A few minutes later the butler was back, full of excuses for the unpardonable intrusion. “Those ladies must have slipped in when the French gentleman left, though it certainly should not have happened. I was trying to find a suitable nursemaid among the staff, but we are shorthanded, and most of the girls have no experience. The housekeeper is away seeing to the purchases you ordered, and your own maid went over to Mr. Ellsworthy’s residence with Andrew and the shoe-boy, to oversee the packing there.

“I see, but I really don’t want to see any other callers today,” Minerva said, “except one - please send again to Mr. Beecham, the solicitor, that the child is found and that he need no longer search for her. I would be much obliged if he were to call on me at his earliest convenience.”

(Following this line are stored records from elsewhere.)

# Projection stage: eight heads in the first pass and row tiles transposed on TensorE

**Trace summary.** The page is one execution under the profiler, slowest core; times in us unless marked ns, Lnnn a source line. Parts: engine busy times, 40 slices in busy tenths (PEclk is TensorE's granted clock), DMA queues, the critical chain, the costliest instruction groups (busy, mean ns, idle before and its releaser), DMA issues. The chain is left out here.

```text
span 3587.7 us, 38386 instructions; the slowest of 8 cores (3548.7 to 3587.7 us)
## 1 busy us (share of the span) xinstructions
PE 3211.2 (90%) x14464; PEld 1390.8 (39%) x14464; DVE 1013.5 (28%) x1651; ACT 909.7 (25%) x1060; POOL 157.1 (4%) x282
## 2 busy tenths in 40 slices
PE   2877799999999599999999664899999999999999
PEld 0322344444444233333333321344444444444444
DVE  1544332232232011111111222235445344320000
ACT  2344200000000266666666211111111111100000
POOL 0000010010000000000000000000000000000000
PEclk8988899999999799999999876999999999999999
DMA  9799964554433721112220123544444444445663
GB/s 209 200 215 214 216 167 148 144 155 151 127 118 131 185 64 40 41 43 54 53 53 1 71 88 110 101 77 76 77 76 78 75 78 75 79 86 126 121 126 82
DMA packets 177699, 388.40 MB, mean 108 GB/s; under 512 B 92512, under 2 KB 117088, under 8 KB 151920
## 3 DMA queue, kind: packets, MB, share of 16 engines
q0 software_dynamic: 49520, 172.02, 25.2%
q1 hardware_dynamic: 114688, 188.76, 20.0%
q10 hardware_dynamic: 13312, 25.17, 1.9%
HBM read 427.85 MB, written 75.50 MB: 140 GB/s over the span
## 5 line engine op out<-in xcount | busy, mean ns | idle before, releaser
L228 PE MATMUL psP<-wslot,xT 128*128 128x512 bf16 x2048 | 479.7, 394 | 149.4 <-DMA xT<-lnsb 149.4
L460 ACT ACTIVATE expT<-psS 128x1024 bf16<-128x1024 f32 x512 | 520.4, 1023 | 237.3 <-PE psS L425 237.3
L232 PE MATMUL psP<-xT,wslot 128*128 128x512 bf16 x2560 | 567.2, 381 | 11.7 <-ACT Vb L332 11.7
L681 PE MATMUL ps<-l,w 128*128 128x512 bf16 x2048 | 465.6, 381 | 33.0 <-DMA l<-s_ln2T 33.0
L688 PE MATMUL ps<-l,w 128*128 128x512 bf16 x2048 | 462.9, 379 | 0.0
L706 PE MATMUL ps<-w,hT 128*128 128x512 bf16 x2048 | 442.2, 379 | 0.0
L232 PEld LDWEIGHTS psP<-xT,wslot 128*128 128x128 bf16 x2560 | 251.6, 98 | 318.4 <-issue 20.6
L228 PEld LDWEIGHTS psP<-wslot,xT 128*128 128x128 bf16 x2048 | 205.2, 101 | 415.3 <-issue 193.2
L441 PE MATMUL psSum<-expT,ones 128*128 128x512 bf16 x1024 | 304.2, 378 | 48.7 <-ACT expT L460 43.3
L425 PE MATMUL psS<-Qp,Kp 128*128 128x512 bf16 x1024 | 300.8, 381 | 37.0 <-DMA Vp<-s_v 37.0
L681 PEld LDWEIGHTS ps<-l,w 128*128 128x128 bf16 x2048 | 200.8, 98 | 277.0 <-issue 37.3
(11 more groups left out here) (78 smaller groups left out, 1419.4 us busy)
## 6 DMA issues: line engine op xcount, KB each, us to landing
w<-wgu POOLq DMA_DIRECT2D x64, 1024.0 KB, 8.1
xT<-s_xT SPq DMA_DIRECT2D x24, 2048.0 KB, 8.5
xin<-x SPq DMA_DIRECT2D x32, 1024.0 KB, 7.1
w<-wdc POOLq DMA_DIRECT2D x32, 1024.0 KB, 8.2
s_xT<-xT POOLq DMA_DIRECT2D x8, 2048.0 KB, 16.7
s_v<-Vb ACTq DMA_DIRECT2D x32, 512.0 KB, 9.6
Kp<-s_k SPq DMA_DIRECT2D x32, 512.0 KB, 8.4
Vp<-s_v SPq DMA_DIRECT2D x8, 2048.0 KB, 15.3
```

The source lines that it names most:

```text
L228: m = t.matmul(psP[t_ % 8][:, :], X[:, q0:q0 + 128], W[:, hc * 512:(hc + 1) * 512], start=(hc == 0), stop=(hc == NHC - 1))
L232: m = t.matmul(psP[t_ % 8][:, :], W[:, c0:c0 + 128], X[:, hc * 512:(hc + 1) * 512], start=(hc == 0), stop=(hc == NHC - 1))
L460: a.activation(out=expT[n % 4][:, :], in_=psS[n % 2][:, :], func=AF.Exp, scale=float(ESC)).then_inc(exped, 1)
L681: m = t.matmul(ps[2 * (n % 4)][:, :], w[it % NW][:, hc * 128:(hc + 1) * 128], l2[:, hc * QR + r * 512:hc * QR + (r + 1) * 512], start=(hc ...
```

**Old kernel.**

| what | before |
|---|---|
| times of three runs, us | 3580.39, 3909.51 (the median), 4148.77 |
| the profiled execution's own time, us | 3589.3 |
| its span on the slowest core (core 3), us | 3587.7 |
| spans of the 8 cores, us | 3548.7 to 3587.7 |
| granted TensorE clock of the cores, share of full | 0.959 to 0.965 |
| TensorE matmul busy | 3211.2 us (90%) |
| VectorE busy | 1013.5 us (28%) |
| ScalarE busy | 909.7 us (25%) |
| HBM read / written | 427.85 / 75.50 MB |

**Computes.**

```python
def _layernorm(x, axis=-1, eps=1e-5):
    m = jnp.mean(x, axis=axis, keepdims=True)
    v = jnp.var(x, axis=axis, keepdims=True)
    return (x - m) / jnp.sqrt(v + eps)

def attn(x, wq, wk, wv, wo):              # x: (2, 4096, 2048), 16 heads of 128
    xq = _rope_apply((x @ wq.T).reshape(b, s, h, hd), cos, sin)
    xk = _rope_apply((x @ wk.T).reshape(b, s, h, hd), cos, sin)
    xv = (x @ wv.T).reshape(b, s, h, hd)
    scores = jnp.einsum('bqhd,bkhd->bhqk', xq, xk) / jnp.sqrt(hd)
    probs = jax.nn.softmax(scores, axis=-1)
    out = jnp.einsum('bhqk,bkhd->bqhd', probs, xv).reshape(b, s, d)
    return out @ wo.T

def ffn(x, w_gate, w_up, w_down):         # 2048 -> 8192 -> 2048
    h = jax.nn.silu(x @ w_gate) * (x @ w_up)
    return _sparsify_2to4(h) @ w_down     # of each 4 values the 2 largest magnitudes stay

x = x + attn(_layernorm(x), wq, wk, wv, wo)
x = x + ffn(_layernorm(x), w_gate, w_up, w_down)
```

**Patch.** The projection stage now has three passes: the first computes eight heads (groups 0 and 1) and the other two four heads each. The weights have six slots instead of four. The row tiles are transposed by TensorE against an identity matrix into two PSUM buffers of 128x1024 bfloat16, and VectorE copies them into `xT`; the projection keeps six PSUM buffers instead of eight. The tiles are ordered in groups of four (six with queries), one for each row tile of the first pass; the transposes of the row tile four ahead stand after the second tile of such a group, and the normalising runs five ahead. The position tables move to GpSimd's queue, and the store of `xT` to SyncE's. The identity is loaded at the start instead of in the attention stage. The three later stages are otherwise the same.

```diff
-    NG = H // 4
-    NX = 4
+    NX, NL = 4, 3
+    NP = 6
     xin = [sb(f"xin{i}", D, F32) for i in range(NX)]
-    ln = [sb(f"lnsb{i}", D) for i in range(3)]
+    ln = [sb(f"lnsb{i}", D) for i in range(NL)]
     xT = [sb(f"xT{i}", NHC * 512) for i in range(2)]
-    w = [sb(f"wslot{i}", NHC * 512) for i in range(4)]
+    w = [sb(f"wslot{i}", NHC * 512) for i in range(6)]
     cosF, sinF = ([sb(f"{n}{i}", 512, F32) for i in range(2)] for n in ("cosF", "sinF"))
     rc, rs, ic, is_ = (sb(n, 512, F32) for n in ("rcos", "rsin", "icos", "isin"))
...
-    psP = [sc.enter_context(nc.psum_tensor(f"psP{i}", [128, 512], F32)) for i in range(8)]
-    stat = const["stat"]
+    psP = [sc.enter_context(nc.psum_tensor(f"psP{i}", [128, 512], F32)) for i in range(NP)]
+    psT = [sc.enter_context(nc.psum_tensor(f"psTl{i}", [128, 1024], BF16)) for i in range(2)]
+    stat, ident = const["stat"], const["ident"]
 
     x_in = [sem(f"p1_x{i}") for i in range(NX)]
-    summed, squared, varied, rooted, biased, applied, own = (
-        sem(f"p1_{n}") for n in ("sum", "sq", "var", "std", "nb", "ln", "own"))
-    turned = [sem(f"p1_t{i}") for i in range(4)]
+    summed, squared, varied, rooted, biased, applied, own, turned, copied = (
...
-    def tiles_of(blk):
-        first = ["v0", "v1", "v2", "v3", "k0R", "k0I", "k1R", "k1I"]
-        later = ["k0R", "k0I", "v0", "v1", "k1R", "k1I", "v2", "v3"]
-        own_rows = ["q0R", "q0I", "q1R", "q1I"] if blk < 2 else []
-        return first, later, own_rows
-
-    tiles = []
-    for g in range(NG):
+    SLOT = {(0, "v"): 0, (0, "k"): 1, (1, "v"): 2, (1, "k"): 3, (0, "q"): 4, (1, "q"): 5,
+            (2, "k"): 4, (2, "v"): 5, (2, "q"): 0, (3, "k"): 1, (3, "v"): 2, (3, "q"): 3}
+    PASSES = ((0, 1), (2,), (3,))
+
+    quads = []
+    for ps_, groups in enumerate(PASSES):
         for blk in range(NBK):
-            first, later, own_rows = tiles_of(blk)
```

“I will see to it at once, my lady.”

Left alone with the infant once again, Minerva decided to take her to the kitchens. At a year’s age, she vaguely remembered, Verena had demanded to try any food she saw. She hoped the kitchen staff could also provide some assistance with the child. Minerva had always liked babies and children, but previously she had only dealt with them while competent nursery staff was watchfully hovering within call.

She still had invitations to respond to, but little desire to continue with that tedious task. Gossiping hostesses and debutantes seemed completely irrelevant, compared to the needs of the tiny girl clinging so tightly to her neck.